Now, you might find yourself getting into little runs of scenes. This scene provokes an image of another scene and another, possibly in sequence. Well, OK, follow it; that's great. List each one, six or eight words. But as soon as the run peters out, do not force it, do not try to find what goes next.
This is very important: through the whole six or eight or ten or twelve weeks, you do nothing—and I emphasize nothing—to try to organize, structure, or otherwise manipulate these scenes. You do not even try to reconcile totally contradictory scenes. Lloyd rapes Anna; Lloyd thinks of raping Anna hut doesn't. If you have a fragment of each of those scenes on two different days, don't reconcile them. Put it all down, all that contradictory stuff.
Eventually, the law of diminishing returns sets in, the scenes come more slowly, and one day along about the sixth or eighth or tenth or twelfth week you find yourself with only one scene and you say, "Whoa, I'm finished with doing this."
Now you've got what? A hundred and fifty? Two hundred scenes? You may have three hundred. You're ready to go to the next stage.
Say you have two hundred scenes. You buy yourself two hundred three-by-five cards—not five-by-seven; you only need room for a phrase, and you want them to be easy to handle. Turn the cards horizontal. Write the identifying phrase or set of words in the center of the card. Write one scene per card. Now you have two hundred cards with two hundred scenes.

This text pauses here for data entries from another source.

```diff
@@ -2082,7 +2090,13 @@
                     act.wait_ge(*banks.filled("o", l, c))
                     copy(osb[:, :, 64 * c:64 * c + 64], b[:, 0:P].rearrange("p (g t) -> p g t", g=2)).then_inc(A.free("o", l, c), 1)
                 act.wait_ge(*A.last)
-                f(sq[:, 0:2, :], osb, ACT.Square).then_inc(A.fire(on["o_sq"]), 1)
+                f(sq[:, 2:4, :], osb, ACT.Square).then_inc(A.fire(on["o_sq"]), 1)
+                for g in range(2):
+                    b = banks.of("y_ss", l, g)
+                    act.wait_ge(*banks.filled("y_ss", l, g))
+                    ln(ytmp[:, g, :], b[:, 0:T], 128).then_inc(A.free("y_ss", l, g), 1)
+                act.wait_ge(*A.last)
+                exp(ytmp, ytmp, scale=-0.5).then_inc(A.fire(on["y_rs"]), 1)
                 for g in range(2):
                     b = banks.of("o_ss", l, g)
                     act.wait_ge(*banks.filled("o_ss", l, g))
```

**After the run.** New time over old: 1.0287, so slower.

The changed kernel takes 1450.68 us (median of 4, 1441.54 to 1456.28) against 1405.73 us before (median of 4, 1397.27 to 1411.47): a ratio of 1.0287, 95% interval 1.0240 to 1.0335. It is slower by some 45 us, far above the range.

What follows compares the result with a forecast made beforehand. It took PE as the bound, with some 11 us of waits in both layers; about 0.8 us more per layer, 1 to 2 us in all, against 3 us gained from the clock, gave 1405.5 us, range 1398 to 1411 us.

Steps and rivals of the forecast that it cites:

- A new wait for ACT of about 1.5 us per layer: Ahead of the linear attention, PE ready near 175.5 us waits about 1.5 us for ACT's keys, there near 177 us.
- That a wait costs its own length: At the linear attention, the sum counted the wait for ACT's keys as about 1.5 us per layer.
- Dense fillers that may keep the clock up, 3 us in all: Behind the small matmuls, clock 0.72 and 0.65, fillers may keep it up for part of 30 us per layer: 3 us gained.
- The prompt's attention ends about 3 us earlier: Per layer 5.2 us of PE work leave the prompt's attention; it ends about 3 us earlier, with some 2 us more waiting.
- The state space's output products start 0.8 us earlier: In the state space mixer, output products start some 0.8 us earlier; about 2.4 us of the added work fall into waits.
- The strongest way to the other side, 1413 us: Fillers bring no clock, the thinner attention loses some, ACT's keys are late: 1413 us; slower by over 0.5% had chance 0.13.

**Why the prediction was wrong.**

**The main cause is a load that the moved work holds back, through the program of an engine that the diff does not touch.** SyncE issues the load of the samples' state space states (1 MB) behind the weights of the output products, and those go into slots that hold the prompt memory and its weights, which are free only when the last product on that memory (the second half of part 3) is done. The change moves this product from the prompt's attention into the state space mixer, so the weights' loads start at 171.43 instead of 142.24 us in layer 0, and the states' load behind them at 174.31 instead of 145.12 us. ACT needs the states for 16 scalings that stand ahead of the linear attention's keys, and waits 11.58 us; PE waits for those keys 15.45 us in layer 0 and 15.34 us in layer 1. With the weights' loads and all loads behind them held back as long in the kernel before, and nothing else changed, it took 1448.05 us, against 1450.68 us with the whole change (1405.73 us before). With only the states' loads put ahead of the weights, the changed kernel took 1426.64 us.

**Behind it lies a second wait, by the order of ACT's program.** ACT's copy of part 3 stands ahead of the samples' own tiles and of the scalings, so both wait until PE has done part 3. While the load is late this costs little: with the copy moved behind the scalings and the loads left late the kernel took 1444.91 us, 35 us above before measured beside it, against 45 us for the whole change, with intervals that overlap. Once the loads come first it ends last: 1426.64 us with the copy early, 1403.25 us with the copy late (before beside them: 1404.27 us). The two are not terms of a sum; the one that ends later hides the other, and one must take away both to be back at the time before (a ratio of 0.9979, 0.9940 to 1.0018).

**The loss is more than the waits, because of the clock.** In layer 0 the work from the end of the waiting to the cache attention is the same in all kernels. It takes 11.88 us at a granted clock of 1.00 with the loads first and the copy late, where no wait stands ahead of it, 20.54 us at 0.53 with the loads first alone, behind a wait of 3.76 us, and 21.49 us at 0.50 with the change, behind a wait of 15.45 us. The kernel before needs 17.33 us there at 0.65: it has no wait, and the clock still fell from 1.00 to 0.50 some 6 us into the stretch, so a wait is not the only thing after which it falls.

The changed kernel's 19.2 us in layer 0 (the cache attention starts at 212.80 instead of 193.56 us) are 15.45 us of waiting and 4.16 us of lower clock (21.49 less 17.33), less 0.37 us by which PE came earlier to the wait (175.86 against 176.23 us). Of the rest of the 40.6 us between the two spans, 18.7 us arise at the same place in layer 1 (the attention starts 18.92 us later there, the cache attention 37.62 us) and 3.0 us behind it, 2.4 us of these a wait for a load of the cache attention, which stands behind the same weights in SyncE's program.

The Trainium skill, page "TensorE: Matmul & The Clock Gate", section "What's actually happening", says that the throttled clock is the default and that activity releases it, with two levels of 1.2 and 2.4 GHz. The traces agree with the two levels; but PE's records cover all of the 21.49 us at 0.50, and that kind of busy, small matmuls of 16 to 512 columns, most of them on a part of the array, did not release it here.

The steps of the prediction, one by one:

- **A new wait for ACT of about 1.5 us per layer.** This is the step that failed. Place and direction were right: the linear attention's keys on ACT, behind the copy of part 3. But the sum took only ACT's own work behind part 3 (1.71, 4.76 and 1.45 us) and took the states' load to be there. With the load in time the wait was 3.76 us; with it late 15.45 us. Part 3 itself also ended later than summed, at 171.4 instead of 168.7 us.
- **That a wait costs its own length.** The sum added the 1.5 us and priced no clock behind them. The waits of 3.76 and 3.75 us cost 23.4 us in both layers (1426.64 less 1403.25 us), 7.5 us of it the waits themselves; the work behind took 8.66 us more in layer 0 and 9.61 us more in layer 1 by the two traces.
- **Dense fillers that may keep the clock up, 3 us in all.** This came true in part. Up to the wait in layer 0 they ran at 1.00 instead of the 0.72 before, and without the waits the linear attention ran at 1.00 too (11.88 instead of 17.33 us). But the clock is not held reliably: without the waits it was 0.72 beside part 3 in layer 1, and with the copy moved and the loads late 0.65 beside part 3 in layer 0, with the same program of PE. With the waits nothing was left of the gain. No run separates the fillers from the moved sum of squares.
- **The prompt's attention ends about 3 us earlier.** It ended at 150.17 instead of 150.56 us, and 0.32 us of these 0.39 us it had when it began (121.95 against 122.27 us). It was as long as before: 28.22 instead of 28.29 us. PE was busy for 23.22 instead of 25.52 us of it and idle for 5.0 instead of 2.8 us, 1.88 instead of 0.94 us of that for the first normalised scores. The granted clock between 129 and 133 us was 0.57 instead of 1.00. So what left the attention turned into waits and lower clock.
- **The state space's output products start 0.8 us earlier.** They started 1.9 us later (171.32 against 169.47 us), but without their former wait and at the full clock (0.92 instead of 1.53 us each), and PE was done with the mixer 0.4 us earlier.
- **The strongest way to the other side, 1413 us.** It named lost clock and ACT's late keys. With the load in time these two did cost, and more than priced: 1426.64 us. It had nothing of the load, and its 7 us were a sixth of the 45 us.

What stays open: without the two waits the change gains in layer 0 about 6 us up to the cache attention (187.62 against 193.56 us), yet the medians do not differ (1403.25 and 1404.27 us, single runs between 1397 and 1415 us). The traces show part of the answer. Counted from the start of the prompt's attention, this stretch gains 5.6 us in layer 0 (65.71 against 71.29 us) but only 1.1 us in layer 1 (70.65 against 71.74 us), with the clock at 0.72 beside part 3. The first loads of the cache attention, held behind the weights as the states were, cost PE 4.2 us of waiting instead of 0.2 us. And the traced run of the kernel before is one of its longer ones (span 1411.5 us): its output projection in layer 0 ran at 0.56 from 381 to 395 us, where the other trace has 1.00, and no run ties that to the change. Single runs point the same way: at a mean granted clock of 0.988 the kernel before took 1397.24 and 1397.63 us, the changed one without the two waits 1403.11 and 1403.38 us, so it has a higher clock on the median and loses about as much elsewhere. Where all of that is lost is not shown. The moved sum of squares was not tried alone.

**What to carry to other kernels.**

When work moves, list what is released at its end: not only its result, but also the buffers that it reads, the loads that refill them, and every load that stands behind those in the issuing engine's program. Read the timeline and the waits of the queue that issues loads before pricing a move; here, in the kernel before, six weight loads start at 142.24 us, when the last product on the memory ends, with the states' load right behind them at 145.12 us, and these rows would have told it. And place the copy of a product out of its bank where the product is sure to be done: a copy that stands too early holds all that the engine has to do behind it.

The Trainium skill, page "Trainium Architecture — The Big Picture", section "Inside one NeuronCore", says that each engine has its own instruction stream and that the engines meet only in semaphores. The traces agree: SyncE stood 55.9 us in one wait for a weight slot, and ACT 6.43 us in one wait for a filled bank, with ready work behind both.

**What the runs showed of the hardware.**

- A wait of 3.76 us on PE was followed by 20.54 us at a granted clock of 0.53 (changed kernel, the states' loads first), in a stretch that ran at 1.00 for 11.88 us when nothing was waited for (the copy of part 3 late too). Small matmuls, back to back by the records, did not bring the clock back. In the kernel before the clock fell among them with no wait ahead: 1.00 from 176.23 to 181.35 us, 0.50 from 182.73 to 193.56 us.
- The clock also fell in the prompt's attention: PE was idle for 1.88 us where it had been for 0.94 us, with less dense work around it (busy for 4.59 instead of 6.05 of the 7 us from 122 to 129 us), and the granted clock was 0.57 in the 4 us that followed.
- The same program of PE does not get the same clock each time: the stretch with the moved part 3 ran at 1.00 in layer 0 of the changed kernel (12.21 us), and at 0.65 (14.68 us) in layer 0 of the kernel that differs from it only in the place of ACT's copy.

By the way, a word about three-by-five cards. Functional fixedness can cut both ways. Some of you may have a very strong association between three-by-five cards and an academic thesis or dissertation or other analytical work. If so, you may need to change something about them. If you worked with white three-by-fives in your life of the mind, perhaps you can use a different color card for your creative work.
So you've overcome any possible negative associations and you've got your two hundred scenes on two hundred cards. The next day, you go into your writing space, you clear yourself a tabletop, and you go into your trance. Then you start flipping through your two hundred cards. Every time you look at a card there's a little sense impression that jumps off the card at you: bing, bing, bing. What are you doing? You're looking for the first good scene in the book—the best point of attack. Narratively, this scene will obviously be near the beginning of events but may not be the first chronologically; the story may have already begun. You find this scene, you put it in the upper left-hand corner of that big empty space. Now you flip your cards. You're in your trance. You flip the cards looking for that second scene. What scene would follow the one in the upper left corner of your table? You find it, you put it up there next to the first, and so forth. At the end of the first day, you've got, for example, eight cards in a row. Pick them up in order. Bind them tight.
The next day, you come into your writing space, you go into your trance, you flip those eight cards. You're reading your book. You lay them out again, upper left-hand corner of your table. Now you're looking for the next scene in your cards, and so forth.